Different languages implement regex with varying syntax and capabilities. JavaScript (ECMAScript) is the flavor used in browsers and Node.js — it lacks some features like named backreferences in lookbehinds in older engines. PCRE (Perl-Compatible Regular Expressions) is used by PHP, Python, Ruby, and many others and is the most feature-rich. POSIX (Basic and Extended) is used in Unix tools like grep and sed and has a more limited syntax. This cheatsheet covers ECMAScript/JavaScript regex as implemented in modern browsers.
What is the difference between greedy and lazy quantifiers?
Greedy quantifiers (*, +, ?, {n,m}) match as much text as possible while still allowing the overall pattern to match. Lazy (non-greedy) quantifiers (*?, +?, ??, {n,m}?) match as little text as possible. For example, given the string "<b>bold</b>", the greedy pattern <.+> matches the entire string "<b>bold</b>", while the lazy pattern <.+?> matches only "<b>" — the shortest possible match.
What are lookahead and lookbehind assertions?
Lookahead and lookbehind are zero-width assertions — they check for a pattern without consuming characters.
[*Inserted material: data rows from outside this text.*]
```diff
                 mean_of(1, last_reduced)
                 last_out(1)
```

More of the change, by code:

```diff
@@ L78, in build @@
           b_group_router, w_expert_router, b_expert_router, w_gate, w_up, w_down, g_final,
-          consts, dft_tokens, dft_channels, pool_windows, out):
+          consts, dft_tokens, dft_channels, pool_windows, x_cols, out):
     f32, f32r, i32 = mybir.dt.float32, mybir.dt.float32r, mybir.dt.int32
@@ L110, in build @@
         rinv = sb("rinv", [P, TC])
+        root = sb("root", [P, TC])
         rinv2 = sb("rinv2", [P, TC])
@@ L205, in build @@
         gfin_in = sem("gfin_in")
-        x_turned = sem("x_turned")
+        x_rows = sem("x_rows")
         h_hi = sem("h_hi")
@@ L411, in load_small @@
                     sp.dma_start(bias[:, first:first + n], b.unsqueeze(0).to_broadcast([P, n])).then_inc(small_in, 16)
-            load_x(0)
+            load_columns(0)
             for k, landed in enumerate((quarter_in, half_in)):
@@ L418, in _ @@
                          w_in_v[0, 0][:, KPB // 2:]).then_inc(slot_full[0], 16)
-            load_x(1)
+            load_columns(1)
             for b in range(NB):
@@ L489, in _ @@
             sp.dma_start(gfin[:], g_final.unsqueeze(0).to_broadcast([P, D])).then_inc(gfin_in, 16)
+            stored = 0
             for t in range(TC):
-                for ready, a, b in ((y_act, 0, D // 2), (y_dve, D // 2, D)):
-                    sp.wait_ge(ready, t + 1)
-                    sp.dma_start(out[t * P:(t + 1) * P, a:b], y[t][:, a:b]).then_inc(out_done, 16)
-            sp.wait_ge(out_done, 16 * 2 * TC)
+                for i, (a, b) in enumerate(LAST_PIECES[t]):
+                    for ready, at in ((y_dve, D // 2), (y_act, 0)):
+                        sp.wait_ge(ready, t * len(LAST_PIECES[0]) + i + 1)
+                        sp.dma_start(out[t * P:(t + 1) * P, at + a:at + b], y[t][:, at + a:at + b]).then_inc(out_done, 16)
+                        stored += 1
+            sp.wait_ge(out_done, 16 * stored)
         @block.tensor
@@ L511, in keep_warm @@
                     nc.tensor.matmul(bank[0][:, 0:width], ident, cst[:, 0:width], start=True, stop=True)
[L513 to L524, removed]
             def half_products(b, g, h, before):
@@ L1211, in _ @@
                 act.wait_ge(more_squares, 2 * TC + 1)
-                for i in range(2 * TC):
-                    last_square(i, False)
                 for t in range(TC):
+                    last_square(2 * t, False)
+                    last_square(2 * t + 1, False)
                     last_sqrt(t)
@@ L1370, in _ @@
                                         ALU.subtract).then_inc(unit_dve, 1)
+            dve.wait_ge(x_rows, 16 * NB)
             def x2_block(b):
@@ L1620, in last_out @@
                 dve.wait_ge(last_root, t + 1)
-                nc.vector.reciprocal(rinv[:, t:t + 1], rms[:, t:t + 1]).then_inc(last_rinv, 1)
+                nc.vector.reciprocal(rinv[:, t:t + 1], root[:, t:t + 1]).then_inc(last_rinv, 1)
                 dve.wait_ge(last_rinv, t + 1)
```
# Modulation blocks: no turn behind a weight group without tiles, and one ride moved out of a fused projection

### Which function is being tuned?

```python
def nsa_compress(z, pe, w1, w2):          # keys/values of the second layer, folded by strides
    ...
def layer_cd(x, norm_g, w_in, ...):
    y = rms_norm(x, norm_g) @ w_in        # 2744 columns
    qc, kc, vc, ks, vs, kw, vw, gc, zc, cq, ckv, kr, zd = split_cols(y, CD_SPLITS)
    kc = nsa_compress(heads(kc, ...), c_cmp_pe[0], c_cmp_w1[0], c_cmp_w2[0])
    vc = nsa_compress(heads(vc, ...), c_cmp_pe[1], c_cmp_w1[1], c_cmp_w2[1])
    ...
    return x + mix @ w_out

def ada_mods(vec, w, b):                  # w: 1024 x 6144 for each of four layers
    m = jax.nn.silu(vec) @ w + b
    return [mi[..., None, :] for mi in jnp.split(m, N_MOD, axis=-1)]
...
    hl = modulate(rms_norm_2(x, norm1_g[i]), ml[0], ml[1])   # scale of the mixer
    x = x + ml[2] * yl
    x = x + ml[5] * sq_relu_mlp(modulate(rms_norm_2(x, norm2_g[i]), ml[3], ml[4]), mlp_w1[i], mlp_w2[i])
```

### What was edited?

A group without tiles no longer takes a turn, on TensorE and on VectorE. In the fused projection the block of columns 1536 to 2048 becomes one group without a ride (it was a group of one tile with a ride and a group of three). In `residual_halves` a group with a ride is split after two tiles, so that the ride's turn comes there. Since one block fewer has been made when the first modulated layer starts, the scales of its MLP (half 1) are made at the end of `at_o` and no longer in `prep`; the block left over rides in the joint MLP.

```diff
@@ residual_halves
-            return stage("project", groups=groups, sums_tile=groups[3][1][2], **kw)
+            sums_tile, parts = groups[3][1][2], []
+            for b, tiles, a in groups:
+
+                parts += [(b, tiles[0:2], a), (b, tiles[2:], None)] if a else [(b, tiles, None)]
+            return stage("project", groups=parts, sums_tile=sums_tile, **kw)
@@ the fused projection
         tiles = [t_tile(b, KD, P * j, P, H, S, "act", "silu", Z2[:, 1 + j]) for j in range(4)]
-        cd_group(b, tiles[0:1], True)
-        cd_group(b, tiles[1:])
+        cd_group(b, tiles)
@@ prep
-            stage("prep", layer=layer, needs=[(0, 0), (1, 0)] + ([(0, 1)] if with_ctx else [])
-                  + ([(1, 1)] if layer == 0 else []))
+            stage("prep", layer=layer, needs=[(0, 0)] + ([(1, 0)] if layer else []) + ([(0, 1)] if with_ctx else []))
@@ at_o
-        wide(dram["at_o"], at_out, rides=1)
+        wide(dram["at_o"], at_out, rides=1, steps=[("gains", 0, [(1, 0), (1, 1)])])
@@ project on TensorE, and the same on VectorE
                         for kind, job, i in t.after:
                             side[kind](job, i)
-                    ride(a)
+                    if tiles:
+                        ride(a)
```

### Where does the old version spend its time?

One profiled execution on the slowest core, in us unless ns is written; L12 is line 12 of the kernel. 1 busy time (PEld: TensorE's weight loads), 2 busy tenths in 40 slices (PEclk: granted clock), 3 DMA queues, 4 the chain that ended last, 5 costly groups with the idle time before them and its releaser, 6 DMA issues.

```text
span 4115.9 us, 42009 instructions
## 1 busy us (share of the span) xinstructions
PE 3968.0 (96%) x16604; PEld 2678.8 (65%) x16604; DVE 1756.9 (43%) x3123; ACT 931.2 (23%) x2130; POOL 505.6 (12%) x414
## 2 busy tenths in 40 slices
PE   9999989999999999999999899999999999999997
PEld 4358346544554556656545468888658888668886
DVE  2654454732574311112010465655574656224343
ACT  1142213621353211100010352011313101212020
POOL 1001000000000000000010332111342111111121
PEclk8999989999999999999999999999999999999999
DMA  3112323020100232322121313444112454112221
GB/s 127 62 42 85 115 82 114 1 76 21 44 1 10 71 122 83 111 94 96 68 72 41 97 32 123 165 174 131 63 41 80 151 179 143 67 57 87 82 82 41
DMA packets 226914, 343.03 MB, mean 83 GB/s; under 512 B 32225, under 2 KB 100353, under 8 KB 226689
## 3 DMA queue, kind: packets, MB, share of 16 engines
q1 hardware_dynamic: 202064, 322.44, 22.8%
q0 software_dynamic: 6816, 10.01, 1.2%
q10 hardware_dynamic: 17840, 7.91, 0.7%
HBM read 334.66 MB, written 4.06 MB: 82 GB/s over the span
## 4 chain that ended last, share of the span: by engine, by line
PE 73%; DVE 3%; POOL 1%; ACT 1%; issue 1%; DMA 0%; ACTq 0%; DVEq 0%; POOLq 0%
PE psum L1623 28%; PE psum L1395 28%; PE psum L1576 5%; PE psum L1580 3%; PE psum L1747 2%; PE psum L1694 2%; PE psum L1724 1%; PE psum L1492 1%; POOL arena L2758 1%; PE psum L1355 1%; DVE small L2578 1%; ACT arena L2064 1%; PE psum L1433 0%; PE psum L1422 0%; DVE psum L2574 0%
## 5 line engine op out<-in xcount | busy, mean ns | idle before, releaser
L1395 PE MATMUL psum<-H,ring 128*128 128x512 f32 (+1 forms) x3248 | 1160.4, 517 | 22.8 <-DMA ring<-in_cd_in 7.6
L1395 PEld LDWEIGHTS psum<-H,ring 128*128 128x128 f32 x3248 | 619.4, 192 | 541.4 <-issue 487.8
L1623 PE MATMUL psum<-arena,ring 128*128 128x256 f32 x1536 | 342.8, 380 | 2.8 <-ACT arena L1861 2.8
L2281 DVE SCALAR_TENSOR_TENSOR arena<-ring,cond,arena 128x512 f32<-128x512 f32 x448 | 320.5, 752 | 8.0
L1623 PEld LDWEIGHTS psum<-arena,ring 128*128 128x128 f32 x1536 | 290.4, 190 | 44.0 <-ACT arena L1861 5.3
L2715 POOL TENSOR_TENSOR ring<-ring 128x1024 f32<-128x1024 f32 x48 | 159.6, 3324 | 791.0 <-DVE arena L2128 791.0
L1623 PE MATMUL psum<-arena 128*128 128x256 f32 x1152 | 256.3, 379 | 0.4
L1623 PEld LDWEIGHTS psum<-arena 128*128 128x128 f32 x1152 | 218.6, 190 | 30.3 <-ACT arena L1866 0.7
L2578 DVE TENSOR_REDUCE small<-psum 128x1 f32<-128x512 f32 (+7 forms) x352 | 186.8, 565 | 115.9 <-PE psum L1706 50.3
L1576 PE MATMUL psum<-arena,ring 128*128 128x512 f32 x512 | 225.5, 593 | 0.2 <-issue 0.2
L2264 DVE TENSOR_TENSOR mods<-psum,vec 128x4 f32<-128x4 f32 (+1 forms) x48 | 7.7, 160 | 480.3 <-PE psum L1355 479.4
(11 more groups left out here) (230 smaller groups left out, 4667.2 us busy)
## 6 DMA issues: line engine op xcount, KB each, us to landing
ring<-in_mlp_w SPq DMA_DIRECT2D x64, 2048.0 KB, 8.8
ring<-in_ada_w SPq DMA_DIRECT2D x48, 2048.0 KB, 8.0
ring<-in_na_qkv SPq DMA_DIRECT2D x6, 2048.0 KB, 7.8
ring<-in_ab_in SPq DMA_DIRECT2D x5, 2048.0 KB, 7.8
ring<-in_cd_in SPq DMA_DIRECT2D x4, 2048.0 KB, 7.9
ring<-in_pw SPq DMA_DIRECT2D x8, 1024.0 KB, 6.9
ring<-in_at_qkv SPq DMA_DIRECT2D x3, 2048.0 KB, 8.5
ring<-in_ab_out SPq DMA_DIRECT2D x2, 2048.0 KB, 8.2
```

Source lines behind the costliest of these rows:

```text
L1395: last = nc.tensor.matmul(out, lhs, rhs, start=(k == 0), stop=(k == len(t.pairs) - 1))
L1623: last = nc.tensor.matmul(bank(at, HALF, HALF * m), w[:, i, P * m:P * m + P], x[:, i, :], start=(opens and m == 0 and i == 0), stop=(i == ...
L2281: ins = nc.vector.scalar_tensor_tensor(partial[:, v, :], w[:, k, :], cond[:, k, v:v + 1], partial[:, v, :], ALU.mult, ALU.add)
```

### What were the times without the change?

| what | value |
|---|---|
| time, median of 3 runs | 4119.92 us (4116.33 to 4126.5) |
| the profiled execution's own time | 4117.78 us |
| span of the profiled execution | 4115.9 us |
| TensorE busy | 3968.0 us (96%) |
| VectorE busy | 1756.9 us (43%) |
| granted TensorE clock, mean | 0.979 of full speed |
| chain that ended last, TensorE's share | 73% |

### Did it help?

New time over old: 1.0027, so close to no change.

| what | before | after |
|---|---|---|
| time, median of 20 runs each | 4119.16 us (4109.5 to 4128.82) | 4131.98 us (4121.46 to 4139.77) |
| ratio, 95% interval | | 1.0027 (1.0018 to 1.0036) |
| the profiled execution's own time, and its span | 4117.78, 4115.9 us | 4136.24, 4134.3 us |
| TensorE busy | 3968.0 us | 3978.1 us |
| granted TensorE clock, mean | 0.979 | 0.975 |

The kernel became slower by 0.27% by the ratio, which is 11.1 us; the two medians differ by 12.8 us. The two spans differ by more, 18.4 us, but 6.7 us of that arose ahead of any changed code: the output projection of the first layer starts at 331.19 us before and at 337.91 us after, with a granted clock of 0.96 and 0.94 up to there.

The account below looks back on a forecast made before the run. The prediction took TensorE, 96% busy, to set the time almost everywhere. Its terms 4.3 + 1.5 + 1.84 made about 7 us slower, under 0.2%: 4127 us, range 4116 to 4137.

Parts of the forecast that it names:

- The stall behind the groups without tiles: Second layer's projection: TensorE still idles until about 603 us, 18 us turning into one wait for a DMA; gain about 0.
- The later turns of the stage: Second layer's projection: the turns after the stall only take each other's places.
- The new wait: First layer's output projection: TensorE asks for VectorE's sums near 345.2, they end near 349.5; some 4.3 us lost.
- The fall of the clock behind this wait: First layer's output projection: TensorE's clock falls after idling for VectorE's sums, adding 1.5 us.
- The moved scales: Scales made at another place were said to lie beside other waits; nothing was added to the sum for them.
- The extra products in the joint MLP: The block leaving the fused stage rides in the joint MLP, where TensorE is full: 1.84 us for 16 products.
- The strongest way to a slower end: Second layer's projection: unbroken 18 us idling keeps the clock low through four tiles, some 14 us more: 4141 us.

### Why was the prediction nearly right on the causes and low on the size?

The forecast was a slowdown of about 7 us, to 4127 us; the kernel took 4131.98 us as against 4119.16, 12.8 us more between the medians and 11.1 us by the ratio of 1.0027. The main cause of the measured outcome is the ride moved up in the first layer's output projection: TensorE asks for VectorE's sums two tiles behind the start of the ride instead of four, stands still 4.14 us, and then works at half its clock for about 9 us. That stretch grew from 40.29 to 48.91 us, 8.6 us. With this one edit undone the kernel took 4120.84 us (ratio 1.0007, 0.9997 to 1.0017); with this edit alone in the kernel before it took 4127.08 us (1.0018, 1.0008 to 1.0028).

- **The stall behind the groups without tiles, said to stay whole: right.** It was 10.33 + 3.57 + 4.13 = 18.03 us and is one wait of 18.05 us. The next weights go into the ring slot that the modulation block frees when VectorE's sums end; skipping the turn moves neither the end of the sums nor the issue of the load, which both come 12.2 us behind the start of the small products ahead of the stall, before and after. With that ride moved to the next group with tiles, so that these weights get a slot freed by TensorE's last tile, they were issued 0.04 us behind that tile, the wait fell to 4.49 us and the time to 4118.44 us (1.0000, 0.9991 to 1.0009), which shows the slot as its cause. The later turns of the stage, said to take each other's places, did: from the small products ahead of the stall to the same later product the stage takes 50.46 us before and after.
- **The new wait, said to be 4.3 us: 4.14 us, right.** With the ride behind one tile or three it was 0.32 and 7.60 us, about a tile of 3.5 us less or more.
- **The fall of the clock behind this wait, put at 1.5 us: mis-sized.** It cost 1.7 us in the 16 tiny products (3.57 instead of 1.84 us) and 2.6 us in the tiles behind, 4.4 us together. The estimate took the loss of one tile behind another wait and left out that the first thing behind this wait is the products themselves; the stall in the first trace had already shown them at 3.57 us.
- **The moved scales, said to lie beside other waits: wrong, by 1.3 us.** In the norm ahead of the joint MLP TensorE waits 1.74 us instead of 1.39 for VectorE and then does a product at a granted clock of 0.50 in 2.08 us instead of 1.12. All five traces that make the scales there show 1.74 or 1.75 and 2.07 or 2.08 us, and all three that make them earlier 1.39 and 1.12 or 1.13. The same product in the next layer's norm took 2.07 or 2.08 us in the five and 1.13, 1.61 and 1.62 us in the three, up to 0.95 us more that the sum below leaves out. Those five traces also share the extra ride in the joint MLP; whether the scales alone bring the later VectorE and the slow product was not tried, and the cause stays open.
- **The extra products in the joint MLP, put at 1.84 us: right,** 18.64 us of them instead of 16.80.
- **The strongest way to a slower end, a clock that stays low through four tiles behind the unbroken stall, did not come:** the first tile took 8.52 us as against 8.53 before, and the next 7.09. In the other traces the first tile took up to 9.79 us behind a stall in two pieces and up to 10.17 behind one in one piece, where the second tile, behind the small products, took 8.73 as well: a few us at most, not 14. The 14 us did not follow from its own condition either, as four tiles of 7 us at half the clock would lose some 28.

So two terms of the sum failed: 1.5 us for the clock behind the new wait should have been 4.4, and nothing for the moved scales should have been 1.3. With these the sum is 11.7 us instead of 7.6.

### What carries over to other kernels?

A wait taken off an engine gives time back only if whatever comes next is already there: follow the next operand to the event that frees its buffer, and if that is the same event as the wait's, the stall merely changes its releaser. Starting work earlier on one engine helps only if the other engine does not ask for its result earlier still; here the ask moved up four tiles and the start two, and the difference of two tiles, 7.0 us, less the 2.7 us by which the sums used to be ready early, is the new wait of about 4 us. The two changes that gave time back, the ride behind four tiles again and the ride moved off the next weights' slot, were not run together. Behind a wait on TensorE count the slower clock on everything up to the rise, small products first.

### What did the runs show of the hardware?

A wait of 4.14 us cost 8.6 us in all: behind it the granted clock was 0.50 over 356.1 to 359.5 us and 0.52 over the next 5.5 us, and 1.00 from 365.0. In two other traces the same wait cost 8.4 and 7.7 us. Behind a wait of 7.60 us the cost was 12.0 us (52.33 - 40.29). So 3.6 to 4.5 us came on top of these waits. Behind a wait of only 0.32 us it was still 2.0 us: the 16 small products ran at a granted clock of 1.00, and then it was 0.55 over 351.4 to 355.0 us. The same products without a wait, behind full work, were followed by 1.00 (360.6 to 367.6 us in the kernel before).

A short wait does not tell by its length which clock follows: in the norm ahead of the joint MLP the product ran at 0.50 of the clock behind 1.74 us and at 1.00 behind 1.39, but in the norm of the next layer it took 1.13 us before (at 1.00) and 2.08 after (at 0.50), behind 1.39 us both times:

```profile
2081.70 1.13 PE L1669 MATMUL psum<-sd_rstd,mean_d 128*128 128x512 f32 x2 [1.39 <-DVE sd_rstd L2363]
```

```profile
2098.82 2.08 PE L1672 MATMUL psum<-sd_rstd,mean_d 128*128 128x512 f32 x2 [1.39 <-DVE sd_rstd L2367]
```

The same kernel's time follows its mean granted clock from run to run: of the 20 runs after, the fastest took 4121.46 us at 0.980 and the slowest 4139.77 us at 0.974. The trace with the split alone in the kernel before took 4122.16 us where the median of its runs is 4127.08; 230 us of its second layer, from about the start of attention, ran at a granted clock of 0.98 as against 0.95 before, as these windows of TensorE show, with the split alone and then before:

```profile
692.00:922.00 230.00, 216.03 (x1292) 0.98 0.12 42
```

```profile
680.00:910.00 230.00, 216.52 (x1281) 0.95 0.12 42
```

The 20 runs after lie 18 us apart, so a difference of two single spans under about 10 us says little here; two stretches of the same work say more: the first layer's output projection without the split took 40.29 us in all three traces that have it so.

Positive lookahead (?=abc) asserts that what follows is "abc". Negative lookahead (?!abc) asserts that what follows is not "abc". Positive lookbehind (?<=abc) asserts that what precedes is "abc". Negative lookbehind (?<!abc) asserts that what precedes is not "abc". Example: \d+(?= dollars) matches numbers only when followed by " dollars".
What are the most common regex mistakes?
The most frequent mistakes include: (1) Forgetting to escape special characters like . + * ? ( ) [ ] { } \ ^ $ | — a bare . matches any character, not a literal dot. (2) Using greedy quantifiers when lazy is needed, causing over-matching. (3) Anchoring issues — forgetting ^ and $ means the pattern can match anywhere in the string. (4) Catastrophic backtracking: patterns like (a+)+ on long non-matching input can cause exponential slowdowns. (5) Assuming . matches newlines — by default it does not; use the s (dotAll) flag to change this.